Seorang pengemudi – atau penyedia layanan pengiriman – di atas kertas adalah agregator, wiraswasta, “mitra” bagi berbagai pengusaha. Siapa pun yang memiliki kendaraan dan lisensi dapat mengubah propertinya menjadi usaha. Pengemudi memutuskan kapan dan berapa lama untuk terhubung ke platform yang menerima panggilan penumpang. Pengemudi juga mempunyai pilihan untuk menolak perjalanan. Namun disitulah otonomi “pendiri” berakhir. Dari saat pekerja menyalakan aplikasi hingga mematikannya, pekerjaan dikontrol oleh platform. Saat berkendara, mereka tidak punya banyak waktu untuk bereaksi, memperkirakan jarak dan tarif – karena sebagian besar pengemudi harus bersikap pasif terhadap instruksi platform. Aplikasi ini melacak lokasi, kecepatan, dan tingkat penerimaan permintaan pelanggan. Mereka memiliki jumlah maksimum layanan yang dapat mereka tolak. Berapa banyak yang dibayar pelanggan dan berapa banyak yang dibayarkan kepada pengemudi ditentukan oleh suatu algoritma. Platform ini tahu banyak tentang pengemudinya, namun rutenya tidak jelas bagi mereka. Terkadang, aplikasi tersebut tampak seperti manipulator yang unggul – penelitian menunjukkan, misalnya, bahwa Uber meminjam wawasan dari ilmu perilaku untuk “mendorong” pengemudi agar bekerja lebih lama. Namun, bukan hal yang mustahil jika perekonomian tidak menyediakan cukup lapangan kerja untuk mendapatkan penghidupan yang layak, sehingga masyarakat terpaksa harus bekerja lebih lama dan lebih ketat. Dikelola oleh bos tak berwajah, keterasingan pengemudi dari sistem diperkuat oleh kekuatan pengendara untuk menilai perjalanan. Penelitian telah menunjukkan bahwa persepsi mengenai daya tawar dan ketidakberdayaan secara de facto menumbuhkan sikap negatif pada pengemudi, yang sebagian besar bergantung pada penumpang.

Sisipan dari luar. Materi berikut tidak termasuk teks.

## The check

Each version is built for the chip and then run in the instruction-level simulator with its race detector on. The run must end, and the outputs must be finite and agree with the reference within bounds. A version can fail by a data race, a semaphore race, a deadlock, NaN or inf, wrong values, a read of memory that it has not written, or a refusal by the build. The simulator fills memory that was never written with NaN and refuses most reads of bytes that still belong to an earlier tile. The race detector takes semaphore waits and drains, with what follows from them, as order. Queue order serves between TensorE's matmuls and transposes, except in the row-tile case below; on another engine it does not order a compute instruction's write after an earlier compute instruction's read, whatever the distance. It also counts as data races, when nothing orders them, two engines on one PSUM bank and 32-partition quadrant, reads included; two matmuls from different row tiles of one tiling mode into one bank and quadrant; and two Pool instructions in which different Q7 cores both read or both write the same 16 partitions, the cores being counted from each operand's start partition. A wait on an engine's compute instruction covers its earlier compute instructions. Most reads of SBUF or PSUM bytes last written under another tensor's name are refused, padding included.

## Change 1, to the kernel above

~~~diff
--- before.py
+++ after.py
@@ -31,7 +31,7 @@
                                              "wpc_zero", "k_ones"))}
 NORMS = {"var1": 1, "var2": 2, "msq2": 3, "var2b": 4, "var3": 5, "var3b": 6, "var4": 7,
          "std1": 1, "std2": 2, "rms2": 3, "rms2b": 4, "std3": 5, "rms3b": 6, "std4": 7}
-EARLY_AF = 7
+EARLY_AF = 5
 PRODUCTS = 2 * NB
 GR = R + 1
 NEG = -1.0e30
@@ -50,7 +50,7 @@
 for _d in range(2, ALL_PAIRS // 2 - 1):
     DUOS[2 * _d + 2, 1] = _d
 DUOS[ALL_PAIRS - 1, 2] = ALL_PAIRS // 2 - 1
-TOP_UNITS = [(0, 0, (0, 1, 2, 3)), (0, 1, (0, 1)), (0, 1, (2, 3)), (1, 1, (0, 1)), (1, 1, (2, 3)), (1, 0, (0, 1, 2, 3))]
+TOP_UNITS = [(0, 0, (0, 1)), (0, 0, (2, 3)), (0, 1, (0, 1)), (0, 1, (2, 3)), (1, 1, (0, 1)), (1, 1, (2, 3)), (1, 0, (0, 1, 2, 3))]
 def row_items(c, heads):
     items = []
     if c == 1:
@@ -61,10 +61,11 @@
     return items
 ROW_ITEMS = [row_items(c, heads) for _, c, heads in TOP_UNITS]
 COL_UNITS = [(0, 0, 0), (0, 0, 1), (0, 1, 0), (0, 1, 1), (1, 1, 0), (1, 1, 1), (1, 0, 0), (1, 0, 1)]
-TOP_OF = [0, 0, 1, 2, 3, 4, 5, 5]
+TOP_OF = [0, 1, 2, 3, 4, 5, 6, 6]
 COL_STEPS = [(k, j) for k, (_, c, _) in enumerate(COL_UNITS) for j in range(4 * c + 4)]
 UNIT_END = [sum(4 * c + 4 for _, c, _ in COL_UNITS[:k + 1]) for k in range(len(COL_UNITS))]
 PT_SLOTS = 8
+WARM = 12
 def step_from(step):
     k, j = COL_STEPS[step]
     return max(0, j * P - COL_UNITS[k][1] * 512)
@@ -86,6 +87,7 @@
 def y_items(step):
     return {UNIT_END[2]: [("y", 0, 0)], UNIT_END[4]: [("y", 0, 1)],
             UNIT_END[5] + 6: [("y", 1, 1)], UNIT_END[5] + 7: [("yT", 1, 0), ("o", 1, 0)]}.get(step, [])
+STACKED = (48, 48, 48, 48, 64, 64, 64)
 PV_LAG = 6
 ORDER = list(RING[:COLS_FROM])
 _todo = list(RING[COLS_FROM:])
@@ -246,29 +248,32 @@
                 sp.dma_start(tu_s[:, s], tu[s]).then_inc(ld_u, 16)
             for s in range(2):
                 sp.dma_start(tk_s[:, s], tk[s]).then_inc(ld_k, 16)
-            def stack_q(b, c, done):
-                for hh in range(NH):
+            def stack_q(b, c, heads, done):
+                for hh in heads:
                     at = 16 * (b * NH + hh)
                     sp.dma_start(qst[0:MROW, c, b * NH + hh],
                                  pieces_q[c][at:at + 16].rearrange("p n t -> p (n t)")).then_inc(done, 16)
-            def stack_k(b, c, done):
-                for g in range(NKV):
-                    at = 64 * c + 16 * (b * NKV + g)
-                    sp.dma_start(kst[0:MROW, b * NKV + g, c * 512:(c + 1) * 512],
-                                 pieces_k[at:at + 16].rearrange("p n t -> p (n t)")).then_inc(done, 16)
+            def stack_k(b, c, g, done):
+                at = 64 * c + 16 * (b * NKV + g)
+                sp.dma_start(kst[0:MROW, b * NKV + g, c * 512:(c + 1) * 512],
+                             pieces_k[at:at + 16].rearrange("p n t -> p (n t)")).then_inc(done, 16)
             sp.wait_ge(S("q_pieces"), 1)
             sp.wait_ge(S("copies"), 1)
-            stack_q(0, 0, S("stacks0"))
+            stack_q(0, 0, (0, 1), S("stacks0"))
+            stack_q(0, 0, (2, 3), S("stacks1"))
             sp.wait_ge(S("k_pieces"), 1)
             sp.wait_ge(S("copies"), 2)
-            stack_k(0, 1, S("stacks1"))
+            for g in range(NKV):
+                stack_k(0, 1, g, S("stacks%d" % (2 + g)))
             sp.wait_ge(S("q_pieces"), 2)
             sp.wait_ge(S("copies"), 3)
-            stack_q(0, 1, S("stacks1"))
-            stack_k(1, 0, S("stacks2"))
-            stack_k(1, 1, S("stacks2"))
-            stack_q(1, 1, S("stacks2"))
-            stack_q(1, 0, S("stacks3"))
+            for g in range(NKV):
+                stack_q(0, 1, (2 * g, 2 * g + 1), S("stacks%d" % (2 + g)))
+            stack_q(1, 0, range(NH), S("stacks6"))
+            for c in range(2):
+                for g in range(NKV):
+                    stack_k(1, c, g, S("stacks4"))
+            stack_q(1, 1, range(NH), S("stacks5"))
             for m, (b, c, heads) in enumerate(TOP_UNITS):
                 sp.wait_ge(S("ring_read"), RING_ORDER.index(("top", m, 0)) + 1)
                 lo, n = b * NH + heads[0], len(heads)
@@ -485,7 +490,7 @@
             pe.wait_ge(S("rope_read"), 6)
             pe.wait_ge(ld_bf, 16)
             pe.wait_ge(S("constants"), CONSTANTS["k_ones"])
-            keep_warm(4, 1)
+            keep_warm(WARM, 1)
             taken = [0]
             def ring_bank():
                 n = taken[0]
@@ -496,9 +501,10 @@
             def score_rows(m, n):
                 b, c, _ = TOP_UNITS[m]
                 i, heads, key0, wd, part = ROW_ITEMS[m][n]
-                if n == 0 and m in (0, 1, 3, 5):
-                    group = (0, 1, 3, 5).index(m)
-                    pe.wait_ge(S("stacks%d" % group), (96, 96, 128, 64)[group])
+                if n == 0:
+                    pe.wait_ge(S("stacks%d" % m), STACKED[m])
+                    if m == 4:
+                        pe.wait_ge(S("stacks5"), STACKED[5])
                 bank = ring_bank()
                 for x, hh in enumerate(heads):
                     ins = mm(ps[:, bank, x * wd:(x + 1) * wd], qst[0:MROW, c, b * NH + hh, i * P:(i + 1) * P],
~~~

Seorang pelajar Bengaluru menuduh seorang pengemudi becak mengambil ponselnya dan menamparnya. Sopir itu ditangkap dalam waktu dua hari setelah postingannya di media sosial. Di dunia lain, yang juga penuh dengan inkonsistensi dan kekurangan yang mendalam, episode tersebut mungkin akan berjalan berbeda. Karena teknologi tidak berperan sebagai mediator dan interaksi tatap muka tidak banyak berperan dalam meredakan perkelahian, pertengkaran kemungkinan besar akan berakhir dengan teguran keras kepada pengemudi dan siswa yang meminta maaf: Sebuah skenario versi satu, tetap bukan skenario yang sama. solusi sempurna untuk pertanyaan keselamatan dan mobilitas perempuan, namun pengemudi juga tidak mendapatkan pendengaran yang simpatik
Namun, berlatar di Bangalore, rasanya seperti episode kehidupan nyata dari acara TV Black Mirror. Beberapa orang Samaria yang baik hati mengumpulkan uang untuk jaminan pengemudi – Rs. 30.000. Namun setelah dibebaskan dari penjara pada hari Selasa, pengemudi tersebut mendapati dirinya masuk daftar hitam oleh platform ride-hailing. Juri masih belum mengetahui seberapa besar kerugian yang dialami pengemudi disebabkan oleh algoritma dan seberapa banyak pembatalan dilakukan oleh anak-anak jagoan yang menjalankan aplikasi tersebut.